Financial regulation

Regulatory bodies

Which bodies regulate the provision of fintech products and services?

There are currently no fintech product and services-specific laws or regulatory bodies.

However, certain fintech products and services may fall within the scope and ambit of general financial services regulatory frameworks and, thus, will be subject to the supervision of regulatory bodies charged with the monitoring of those frameworks. As such, the Financial Sector Conduct Authority (FSCA), the Prudential Authority (PA), the National Credit Regulator (NCR), the South African Reserve Bank (SARB) and the Financial Intelligence Centre may each have regulatory oversight in respect of various aspects of the offering of fintech products and services.Regulated activities

Which activities trigger a licensing requirement in your jurisdiction?Financial services

The Financial Advisory and Intermediary Services Act 2002 (FAIS) requires any person who seeks to market or provide financial services to clients or investors, whether from within South Africa or on a cross-border basis from offshore, as a regular feature of its business, to be appropriately authorised under FAIS (as a financial services provider or, under certain circumstances, as a representative). The term ‘financial services’, for the purposes of FAIS, comprises ‘advice’ and ‘intermediary services’ in relation to ‘financial products’. In turn, the term ‘financial products’ is broadly defined to include, among other things, shares, derivatives, money market instruments, bonds, participatory interests in collective investment schemes, certain investment instruments, deposits as well as ‘any other product similar’. Therefore, depending on its specific characteristics and function, it is possible for a virtual token to meet one or more of the criteria for a financial product, accordingly triggering the relevant regulation and supervision.

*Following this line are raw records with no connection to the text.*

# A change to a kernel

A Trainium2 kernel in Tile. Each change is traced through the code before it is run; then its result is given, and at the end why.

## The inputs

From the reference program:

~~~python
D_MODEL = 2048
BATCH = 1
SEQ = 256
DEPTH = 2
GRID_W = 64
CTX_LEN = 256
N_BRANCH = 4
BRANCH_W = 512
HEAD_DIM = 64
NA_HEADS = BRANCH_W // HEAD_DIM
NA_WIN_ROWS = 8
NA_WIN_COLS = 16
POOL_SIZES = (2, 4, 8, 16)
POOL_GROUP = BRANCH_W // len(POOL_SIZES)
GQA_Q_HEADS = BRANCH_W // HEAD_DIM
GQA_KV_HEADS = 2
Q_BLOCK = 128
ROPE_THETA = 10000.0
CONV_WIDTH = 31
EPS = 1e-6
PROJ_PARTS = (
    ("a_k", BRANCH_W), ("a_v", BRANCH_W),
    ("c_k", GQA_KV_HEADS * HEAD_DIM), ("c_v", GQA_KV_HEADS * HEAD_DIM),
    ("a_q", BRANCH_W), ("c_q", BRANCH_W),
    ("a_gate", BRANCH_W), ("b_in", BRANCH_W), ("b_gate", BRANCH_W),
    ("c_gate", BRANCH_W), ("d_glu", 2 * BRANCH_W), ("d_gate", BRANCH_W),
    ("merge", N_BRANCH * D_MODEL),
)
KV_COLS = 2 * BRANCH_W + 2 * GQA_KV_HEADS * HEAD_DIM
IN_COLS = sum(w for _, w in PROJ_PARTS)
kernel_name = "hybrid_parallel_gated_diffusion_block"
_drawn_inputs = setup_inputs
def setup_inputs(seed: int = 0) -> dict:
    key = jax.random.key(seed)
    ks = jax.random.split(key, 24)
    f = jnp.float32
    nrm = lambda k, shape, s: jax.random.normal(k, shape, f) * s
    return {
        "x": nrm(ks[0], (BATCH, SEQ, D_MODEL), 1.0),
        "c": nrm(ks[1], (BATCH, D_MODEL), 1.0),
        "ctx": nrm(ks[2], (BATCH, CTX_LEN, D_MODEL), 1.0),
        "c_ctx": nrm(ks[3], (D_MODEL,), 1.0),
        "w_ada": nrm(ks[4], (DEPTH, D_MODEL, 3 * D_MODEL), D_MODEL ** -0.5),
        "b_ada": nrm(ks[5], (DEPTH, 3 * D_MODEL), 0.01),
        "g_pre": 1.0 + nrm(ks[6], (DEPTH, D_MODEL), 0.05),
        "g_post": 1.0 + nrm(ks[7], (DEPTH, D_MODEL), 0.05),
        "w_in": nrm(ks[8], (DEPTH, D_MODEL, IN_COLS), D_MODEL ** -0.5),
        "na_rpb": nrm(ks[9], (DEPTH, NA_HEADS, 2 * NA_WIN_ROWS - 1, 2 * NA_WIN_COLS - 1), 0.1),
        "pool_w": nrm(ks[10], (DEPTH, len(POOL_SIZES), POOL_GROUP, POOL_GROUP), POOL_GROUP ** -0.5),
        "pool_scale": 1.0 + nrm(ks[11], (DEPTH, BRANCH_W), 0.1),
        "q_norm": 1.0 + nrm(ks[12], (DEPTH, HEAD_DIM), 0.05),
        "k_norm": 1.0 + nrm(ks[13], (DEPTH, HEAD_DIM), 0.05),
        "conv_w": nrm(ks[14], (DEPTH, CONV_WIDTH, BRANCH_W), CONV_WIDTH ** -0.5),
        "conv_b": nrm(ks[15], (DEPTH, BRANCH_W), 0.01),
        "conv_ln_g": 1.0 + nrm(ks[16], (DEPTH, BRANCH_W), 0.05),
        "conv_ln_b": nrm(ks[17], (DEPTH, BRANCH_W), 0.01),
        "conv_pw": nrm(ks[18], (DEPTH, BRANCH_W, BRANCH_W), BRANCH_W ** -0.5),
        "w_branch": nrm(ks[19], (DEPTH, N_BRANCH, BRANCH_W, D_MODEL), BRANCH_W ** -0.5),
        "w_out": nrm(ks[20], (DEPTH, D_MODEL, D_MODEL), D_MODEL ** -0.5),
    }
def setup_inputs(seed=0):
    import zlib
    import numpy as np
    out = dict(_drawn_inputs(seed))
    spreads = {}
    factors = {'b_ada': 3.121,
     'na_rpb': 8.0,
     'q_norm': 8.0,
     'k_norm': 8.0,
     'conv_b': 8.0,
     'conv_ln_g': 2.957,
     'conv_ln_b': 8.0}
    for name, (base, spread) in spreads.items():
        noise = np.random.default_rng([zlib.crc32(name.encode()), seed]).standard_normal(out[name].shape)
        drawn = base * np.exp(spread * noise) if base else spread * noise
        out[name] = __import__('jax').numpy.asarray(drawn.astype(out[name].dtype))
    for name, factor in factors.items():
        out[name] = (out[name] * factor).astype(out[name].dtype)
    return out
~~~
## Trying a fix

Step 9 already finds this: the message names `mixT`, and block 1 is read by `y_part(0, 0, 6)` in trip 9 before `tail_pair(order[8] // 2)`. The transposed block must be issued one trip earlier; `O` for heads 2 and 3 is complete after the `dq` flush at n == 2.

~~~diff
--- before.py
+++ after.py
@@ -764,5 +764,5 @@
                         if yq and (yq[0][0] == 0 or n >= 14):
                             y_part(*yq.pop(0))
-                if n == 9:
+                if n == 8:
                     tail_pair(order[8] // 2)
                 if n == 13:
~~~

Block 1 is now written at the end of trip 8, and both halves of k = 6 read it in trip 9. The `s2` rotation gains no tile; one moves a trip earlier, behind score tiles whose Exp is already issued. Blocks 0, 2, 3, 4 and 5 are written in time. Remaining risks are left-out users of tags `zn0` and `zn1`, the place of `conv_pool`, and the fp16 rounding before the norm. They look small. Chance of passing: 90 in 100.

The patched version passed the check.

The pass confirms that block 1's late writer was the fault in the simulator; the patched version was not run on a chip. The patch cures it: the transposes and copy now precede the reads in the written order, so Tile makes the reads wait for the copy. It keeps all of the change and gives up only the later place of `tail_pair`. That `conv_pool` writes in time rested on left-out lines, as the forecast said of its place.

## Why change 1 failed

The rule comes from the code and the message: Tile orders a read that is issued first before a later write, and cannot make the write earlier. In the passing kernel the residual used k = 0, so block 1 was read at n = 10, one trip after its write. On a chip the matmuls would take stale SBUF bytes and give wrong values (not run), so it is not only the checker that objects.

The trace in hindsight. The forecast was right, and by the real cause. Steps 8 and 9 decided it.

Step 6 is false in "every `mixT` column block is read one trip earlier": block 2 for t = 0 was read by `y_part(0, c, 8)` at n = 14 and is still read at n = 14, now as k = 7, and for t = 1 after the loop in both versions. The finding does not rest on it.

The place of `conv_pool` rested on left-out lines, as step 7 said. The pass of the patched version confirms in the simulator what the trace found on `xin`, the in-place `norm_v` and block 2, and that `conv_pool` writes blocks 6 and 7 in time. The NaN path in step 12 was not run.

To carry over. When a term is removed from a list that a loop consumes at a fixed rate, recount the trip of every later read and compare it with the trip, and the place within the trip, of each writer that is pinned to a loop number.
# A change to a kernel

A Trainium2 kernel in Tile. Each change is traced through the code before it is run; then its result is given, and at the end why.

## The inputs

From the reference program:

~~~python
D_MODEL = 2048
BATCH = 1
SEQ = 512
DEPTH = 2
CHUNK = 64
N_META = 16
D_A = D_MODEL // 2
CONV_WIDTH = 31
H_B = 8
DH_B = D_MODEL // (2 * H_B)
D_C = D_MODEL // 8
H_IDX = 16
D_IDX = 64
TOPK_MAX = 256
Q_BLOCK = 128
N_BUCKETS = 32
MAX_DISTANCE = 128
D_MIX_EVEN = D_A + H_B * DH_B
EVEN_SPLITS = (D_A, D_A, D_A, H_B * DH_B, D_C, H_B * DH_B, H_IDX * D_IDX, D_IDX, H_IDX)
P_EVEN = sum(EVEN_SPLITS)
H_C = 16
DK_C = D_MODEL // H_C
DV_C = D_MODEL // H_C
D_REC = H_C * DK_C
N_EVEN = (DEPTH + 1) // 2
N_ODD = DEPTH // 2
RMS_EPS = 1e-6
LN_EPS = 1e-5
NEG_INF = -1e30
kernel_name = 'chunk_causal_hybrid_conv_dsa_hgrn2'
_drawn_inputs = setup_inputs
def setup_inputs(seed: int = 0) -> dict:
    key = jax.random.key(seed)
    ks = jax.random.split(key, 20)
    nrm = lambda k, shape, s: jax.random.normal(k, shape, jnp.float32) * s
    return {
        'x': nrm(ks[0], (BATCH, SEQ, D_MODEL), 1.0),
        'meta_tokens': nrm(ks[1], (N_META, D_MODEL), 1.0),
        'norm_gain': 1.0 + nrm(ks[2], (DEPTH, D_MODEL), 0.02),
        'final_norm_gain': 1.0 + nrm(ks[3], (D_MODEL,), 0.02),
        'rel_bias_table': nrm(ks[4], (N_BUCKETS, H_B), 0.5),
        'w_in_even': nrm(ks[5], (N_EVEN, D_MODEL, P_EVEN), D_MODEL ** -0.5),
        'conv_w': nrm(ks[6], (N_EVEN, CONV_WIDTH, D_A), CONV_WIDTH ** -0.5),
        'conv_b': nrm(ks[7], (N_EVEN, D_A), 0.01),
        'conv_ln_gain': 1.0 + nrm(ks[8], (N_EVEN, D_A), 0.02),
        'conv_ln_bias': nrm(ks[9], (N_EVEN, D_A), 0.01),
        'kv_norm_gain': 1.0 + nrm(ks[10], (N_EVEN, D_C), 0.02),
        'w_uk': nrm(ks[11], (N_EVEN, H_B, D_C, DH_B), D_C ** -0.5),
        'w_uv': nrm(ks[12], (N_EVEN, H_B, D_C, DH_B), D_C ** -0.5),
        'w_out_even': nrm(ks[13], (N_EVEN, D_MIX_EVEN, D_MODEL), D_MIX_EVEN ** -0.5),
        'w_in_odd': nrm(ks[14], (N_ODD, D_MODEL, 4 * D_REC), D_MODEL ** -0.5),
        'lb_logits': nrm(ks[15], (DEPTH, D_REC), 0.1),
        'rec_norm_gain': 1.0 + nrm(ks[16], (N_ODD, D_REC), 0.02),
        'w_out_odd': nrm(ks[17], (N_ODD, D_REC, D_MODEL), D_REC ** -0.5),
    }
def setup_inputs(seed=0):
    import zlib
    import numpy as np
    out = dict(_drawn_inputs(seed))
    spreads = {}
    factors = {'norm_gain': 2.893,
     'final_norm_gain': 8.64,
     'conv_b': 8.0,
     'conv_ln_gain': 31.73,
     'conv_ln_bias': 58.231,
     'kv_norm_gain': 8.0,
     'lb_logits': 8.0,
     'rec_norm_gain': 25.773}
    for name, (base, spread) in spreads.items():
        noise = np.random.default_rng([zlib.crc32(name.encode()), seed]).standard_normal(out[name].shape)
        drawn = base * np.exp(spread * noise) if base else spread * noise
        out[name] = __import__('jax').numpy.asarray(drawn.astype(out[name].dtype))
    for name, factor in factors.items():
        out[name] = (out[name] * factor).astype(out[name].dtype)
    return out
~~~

FAIS falls under the purview of the FSCA. Services that are currently subject to licensing by the FSCA under FAIS (as intermediary services) include (but are not limited to) arranging investment deals, making arrangements with a view to investment transactions and dealing in investments as an agent. Acting as an agent or intermediary in relation to forex investments by local clients or investors is also licensable under FAIS. At present, dealing in investments or financial products as principal is not licensable under FAIS, although an amendment to the definition of an intermediary service, brought about in 2018 (but which is not yet in force), will subject principal dealing in investments with local clients to FAIS licensing requirements in future.

Services that are subject to licensing under FAIS (as ‘advice’) include (but are not limited to) advising on investments and advising on forex trades. In terms of FAIS, a FAIS-unlicensed financial services provider may not promote or market its business or capabilities to any South African-resident person, whether onshore in South Africa or from offshore on a cross-border basis.OTC derivatives

Regarding over-the-counter (OTC) derivatives as investment instruments, Regulations under the Financial Markets Act 2012 (the FMA Regulations) provide that a person who, as a regular feature of business and transacting as principal, originates, issues, sells or makes a market in an OTC derivative must be registered as an OTC derivative provider. The FMA Regulations fall under the purview of the FSCA.Credit and lending activities

The provision of loans or any form of credit is regulated under South African law by the provisions of the National Credit Act 2005 (NCA), which requires lenders in respect of whose credit agreements the NCA applies, to formally register as ‘credit providers’ with South Africa’s NCR. The NCA generally applies to every credit agreement between parties dealing at arm’s length and made within, or having an effect in, South Africa.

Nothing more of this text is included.